Several studies have demonstrated short- and long-term aftereffects in the perception of blur after adaptation to sharpened or blurred images, either optically or by computational filtering. Moreover, Adaptive Optics (AO) has proved to be an effective tool for testing visual perception under controlled ocular aberrations.

A series of psychophysical experiments were performed to (1) explore short-term adaptation to the blur produced by high order aberrations (HOA) from real patients (and scaled versions) by measuring the shift of the best-perceived focus following adaptation to those different levels of blur; (2) investigate whether subjects are naturally adapted to the level of blur produced by their HOA and (3) extract the orientation features of the internally coded blur, by searching the oriented blur producing best perceived image quality in each subject using a “Classification Image” inspired method.
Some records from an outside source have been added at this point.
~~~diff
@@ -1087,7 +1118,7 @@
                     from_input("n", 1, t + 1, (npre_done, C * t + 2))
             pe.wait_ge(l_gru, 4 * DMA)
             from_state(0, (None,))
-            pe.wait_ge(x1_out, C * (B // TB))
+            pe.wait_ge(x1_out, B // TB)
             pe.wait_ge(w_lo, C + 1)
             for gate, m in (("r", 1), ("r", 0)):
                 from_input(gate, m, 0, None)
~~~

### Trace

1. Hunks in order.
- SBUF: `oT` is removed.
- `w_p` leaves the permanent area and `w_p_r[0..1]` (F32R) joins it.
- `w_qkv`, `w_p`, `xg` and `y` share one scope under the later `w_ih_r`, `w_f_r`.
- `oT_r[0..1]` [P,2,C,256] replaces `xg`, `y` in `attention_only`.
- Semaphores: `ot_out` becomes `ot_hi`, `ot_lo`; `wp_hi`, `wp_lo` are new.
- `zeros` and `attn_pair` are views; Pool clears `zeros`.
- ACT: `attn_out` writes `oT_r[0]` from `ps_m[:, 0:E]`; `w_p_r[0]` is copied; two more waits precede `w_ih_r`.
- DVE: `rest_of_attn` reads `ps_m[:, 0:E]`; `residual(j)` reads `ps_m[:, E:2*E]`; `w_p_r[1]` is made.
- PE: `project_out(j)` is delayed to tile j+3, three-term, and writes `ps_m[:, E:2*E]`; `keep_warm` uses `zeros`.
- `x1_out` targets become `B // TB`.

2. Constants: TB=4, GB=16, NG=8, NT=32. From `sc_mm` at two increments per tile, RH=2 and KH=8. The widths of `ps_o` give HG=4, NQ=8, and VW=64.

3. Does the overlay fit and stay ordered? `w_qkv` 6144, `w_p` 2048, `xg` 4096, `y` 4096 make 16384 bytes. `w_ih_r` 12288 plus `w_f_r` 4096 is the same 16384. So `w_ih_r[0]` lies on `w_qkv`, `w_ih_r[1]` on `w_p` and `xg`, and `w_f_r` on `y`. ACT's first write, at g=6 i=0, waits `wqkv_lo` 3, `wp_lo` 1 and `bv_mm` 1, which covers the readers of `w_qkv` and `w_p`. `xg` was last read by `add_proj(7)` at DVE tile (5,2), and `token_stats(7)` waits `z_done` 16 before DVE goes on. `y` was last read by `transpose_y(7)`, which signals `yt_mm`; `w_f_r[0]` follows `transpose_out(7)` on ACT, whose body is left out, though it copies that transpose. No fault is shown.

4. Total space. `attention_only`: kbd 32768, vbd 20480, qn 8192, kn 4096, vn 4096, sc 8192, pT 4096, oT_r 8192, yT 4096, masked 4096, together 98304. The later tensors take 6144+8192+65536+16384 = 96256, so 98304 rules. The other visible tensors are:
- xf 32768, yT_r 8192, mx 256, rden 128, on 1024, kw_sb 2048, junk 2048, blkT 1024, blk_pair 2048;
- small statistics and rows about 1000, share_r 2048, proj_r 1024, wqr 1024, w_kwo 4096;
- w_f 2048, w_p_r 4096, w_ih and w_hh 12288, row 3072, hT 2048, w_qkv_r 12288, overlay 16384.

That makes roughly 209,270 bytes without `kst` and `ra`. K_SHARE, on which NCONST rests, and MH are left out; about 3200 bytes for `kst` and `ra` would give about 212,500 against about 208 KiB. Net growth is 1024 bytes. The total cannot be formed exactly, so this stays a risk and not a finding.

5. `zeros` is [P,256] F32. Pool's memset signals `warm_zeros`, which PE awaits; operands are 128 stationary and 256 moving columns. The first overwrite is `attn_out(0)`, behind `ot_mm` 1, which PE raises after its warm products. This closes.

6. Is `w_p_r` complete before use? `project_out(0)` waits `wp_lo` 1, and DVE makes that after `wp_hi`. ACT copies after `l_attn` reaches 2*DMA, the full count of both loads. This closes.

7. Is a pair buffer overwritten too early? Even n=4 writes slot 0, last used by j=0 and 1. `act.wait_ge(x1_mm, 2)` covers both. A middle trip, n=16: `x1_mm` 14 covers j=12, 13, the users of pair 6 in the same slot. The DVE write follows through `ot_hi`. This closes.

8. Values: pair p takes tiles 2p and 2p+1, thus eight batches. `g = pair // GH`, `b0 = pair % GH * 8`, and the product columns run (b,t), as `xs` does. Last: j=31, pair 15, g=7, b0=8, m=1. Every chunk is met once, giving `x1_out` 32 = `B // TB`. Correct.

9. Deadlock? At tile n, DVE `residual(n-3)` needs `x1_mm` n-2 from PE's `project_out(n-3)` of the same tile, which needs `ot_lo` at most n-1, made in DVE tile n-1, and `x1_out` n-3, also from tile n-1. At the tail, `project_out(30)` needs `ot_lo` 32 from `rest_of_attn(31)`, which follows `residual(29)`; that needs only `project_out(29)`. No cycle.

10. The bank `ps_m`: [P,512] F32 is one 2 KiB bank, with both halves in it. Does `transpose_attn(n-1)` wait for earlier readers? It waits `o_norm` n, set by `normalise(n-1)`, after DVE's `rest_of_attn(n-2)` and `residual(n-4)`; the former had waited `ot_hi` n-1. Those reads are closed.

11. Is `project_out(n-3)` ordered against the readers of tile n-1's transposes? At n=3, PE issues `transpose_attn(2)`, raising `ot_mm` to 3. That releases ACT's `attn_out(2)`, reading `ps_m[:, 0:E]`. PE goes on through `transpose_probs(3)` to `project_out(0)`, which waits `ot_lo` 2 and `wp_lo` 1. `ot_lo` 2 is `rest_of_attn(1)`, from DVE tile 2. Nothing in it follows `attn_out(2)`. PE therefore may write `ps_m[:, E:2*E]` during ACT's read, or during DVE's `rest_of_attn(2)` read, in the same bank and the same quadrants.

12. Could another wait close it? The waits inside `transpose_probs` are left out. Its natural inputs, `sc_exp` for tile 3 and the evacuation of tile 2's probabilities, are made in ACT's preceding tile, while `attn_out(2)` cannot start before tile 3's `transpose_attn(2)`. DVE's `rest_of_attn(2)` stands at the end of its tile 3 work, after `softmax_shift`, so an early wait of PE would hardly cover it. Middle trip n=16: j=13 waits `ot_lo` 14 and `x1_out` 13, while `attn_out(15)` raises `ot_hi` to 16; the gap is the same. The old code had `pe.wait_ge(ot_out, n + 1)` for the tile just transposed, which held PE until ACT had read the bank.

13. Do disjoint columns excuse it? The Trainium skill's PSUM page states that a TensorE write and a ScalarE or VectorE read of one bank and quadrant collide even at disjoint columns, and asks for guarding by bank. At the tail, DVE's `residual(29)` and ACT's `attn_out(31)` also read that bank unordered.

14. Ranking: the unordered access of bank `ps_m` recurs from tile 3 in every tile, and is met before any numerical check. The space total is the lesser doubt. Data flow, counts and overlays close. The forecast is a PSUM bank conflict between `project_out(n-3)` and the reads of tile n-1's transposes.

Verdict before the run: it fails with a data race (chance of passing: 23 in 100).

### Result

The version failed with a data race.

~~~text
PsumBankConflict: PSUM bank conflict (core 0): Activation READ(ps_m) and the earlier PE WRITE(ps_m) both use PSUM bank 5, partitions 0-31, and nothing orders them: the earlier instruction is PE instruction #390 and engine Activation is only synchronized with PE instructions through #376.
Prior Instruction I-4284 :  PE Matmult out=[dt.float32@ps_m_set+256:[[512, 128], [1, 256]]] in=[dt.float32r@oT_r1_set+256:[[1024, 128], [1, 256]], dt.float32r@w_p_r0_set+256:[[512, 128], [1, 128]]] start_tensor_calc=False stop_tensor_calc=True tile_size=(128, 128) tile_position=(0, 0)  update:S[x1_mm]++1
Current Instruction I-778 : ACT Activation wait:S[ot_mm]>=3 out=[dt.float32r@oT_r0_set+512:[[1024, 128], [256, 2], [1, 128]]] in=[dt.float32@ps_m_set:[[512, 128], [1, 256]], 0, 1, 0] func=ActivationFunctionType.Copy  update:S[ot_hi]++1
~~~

To guarantee that all subjects were exposed to a controlled blur, images were projected through a custom AO system combined with a psychophysical channel. All measurements were performed under AO-corrected aberrations, and the projected images blurred by convolution with known aberrations.

The shifts in the best-perceived focus following adaptation to scaled HOA are proportional to the amount of blur in the adapting image. The results strongly suggest that vision is adapted to the overall amount of blur produced by the ocular high order aberrations of an individual's eye and that calibration mechanisms for normalizing blur also operate using orientation cues.